------ RECORDS FOR THE TASK ------
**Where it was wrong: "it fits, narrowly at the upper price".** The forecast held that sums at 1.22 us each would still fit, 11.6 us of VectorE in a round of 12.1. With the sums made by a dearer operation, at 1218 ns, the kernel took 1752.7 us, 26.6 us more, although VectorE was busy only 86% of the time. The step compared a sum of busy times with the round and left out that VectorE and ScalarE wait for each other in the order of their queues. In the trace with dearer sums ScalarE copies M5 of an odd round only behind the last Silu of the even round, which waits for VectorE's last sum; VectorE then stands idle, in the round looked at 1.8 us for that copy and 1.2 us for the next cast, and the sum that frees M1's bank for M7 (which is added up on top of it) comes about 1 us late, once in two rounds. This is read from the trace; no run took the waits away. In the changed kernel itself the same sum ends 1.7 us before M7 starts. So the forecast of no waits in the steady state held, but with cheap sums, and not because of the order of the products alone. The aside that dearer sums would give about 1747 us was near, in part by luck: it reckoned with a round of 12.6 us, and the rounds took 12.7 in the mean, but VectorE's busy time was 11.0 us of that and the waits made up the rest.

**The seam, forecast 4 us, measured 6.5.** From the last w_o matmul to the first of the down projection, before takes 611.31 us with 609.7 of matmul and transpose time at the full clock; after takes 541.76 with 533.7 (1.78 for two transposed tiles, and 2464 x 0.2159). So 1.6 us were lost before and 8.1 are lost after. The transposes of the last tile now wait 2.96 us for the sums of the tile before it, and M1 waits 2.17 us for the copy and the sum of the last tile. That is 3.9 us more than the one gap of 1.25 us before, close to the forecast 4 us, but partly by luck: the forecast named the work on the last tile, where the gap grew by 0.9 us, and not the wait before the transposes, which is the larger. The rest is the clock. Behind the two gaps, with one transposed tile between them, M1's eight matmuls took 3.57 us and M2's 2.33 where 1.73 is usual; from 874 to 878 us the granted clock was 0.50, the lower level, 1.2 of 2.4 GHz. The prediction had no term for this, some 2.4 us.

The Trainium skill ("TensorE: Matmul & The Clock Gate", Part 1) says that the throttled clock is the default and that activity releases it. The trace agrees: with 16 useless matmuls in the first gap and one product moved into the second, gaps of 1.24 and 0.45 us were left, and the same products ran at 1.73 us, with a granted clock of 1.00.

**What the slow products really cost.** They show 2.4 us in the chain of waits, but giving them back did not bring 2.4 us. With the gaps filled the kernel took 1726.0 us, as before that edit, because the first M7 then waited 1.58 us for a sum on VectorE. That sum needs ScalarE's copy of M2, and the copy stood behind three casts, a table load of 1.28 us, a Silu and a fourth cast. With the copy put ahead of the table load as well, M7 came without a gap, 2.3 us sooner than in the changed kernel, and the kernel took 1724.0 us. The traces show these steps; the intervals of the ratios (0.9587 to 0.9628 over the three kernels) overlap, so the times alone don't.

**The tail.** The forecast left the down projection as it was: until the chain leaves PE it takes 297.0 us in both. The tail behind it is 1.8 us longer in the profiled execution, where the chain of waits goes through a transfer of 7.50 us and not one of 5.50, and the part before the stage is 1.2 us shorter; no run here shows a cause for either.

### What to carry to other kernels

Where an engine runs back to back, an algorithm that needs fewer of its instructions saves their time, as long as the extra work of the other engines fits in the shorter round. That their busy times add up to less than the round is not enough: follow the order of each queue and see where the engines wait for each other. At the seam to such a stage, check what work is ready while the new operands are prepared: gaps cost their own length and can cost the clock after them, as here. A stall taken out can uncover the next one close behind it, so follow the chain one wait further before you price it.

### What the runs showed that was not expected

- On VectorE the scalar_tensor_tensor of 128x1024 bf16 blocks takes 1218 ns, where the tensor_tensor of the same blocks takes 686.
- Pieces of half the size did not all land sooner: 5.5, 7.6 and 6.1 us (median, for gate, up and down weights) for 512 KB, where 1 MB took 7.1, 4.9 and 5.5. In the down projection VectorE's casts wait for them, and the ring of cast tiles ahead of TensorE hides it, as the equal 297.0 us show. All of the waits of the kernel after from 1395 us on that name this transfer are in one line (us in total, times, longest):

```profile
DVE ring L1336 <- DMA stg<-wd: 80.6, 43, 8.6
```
------
**YOUR OBJECTIVE:** Now copy each line of the entries that mentions "runs".

**EXPECTED OUTPUT:**
Where an engine runs back to back, an algorithm that needs fewer of its instructions saves their time, as long as the extra work of the other engines fits in the shorter round. That their busy times add up to less than the round is not enough: follow the order of each queue and see where the engines wait for each other. At the seam to such a stage, check what work is ready while the new operands are prepared: gaps cost their own length and can cost the clock after them, as here. A stall taken out can uncover the next one close behind it, so follow the chain one wait further before you price it.
### What the runs showed that was not expected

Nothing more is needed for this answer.